"Ron Goulart - The Robot In The Closet" - читать интересную книгу автора (Goulart Ron)

"Try the three-year first," advised Dibner, Keese and Mermillion.
"I didn't pay this friendly call to talk of romance, child. I want to warn you how foolhardy your
contemplated trip in time is," persisted her blind uncle. "Why, in the twenty-six years since time
travel was perfected and the Time Travel Overseeing Commission set up hundreds of chronic
travelers have vanished, never to be—"
"The actual figure is forty-three," corrected Roscoe. "And sixteen of those didn't vanish, they
just decided to set up house in the past. Take Ferman, who bought a nice little cottage in the Dark
Ages. Last time I bumped into him he was happy as a—"
"I am prepared to finance a splendid vacation for you, Sara," offered Uncle Oscar. "You can
even take your schoolteacher friend here. Any place in the world, or out to the moon or one of the
space colonies."
Sara shook her head. "We are going back in time," she said evenly. "You're not going to keep
me from finding the . . . from tracing my roots."
"My dear, the perils, the troubles you'll face, are—"
"We're going!" Tim moved to the door and activated the opening mex. "I suggest you and your
lawyer depart."
Ignoring him, the old man asked Sara, "Won't you, please, reconsider?"
"No. Next week we are leaving for the past, Uncle."
"Foolish, ill-advised.

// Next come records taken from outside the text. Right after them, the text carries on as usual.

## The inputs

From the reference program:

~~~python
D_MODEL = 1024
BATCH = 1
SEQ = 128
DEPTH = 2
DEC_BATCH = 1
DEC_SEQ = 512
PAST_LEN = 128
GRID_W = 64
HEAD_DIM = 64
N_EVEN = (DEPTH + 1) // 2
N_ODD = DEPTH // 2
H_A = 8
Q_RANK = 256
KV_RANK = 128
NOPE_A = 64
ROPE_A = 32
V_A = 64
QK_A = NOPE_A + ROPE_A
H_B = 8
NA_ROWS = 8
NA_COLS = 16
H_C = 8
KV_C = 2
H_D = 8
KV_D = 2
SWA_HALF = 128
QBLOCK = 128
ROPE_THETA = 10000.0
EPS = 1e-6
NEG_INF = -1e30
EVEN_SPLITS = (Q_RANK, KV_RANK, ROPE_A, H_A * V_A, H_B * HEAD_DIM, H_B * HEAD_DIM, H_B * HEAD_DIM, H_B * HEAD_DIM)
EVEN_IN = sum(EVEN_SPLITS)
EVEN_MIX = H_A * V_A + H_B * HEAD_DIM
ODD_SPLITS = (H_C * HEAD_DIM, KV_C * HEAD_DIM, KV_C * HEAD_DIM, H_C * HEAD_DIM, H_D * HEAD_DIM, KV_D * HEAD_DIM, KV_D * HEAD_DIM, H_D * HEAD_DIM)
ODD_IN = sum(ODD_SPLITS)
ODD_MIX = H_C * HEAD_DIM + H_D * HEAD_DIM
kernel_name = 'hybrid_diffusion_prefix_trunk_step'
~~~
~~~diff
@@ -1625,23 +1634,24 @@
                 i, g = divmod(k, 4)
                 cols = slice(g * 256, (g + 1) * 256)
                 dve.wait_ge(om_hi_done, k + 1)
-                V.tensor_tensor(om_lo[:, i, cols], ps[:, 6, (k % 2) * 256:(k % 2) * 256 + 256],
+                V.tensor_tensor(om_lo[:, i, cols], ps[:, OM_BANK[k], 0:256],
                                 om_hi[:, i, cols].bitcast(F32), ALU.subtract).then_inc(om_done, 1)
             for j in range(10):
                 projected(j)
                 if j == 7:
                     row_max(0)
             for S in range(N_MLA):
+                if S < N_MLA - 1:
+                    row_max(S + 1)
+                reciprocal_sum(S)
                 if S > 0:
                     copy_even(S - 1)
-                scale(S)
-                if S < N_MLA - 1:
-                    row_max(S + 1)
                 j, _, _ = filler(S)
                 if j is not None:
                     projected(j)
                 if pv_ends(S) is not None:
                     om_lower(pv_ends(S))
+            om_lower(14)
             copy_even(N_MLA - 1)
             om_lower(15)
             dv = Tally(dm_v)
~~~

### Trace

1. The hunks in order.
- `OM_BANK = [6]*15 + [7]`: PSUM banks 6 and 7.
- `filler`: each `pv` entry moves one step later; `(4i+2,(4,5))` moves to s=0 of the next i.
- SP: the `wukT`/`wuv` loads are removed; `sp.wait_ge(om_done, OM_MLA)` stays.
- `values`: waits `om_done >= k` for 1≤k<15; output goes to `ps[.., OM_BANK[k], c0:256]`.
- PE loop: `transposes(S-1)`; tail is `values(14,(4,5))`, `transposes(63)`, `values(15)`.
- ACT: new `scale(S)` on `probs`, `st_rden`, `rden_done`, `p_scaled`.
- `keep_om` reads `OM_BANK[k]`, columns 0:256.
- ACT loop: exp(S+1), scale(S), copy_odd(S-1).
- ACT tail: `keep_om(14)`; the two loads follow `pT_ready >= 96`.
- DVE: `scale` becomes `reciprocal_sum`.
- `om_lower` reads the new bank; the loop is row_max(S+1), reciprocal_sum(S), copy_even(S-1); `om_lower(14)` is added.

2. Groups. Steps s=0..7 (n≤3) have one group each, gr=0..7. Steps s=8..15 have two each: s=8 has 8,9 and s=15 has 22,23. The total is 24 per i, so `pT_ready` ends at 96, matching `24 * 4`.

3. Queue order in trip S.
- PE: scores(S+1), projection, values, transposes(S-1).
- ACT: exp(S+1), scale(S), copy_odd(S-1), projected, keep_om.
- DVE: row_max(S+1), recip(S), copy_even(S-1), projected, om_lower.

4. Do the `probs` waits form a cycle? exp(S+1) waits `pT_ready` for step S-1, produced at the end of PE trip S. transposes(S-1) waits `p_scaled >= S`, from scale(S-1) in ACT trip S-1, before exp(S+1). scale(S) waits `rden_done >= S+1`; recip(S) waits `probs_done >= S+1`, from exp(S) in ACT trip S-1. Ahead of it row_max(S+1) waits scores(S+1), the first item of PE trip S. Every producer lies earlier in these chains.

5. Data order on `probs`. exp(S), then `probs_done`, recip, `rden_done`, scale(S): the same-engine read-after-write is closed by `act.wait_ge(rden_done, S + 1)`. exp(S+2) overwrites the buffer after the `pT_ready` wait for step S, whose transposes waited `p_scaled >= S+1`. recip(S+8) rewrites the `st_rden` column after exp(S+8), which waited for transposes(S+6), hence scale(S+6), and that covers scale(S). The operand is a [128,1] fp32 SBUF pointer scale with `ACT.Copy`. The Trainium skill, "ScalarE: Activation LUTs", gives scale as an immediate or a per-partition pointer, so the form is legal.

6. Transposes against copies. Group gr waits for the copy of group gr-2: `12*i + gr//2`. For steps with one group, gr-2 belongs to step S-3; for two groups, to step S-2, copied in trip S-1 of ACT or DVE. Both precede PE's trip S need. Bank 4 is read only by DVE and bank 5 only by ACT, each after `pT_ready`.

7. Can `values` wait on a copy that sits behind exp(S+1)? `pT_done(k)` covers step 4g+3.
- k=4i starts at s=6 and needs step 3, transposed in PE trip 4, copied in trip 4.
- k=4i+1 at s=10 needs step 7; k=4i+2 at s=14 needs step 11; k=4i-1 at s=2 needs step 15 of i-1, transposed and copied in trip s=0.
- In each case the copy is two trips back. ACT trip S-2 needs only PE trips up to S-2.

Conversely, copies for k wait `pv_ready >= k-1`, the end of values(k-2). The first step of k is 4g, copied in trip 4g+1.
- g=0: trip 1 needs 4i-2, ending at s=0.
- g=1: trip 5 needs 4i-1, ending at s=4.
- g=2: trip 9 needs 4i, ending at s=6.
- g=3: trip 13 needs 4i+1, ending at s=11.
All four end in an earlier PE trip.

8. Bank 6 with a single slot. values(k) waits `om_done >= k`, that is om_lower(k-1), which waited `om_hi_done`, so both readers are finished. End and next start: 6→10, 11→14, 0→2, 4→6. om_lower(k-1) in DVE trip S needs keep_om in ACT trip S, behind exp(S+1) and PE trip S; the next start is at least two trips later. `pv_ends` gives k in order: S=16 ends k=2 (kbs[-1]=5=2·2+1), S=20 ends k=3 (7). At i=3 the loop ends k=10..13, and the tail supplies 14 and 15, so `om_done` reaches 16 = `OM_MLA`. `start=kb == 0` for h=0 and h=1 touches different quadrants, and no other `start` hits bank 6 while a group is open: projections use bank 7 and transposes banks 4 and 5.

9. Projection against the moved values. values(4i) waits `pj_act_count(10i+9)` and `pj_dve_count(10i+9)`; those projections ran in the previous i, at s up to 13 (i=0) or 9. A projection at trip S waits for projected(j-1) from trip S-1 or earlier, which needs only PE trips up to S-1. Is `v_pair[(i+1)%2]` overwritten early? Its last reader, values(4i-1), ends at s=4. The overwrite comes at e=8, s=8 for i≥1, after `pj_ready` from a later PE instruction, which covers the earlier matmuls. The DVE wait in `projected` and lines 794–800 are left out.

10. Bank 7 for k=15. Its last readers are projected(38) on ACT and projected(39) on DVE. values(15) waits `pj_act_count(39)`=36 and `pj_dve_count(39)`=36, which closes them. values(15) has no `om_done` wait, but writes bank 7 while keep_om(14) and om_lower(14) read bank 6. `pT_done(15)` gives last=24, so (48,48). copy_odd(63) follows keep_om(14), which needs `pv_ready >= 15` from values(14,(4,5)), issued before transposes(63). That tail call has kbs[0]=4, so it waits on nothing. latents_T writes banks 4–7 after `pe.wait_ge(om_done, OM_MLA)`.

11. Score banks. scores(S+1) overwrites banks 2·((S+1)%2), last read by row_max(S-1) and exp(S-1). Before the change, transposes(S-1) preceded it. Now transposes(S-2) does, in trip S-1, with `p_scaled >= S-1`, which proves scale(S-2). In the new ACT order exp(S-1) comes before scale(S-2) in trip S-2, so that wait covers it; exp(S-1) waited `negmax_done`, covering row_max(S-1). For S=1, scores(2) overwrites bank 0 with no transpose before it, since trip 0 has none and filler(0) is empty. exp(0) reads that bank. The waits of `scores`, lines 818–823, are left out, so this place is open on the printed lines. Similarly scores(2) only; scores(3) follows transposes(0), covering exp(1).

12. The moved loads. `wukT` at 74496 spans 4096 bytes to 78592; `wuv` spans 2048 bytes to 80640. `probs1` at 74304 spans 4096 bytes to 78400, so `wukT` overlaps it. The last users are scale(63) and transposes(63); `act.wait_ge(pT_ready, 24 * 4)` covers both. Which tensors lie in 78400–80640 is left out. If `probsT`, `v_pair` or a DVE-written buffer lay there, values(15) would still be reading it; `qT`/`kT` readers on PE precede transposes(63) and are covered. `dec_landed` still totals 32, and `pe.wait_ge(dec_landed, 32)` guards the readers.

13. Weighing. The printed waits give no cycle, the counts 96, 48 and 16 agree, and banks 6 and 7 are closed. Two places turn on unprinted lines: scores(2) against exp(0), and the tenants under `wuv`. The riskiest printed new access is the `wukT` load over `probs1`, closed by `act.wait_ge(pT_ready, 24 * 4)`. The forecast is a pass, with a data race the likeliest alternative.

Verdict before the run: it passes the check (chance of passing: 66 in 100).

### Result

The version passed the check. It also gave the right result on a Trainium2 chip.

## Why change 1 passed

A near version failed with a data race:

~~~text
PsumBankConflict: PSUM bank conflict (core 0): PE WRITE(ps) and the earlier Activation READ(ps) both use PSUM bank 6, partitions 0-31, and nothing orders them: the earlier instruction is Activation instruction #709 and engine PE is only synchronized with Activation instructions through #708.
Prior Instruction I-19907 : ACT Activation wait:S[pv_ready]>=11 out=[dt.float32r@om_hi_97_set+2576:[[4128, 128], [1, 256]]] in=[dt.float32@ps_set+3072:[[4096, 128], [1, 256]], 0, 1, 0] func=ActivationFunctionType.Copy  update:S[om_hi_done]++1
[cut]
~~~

Stubborn girl," muttered O.O. Tenbrook as he, swinging his stick from
side to side, headed out. "I've done all I can."
Dibner, Keese and Mermillion took the old man's arm. "Can't we stick around for breakfast?
Why go . . ."
Tenbrook kept moving through the new day, and his attorney followed him into his sleek black
skycar. In seconds it was zooming away across the lightening sky.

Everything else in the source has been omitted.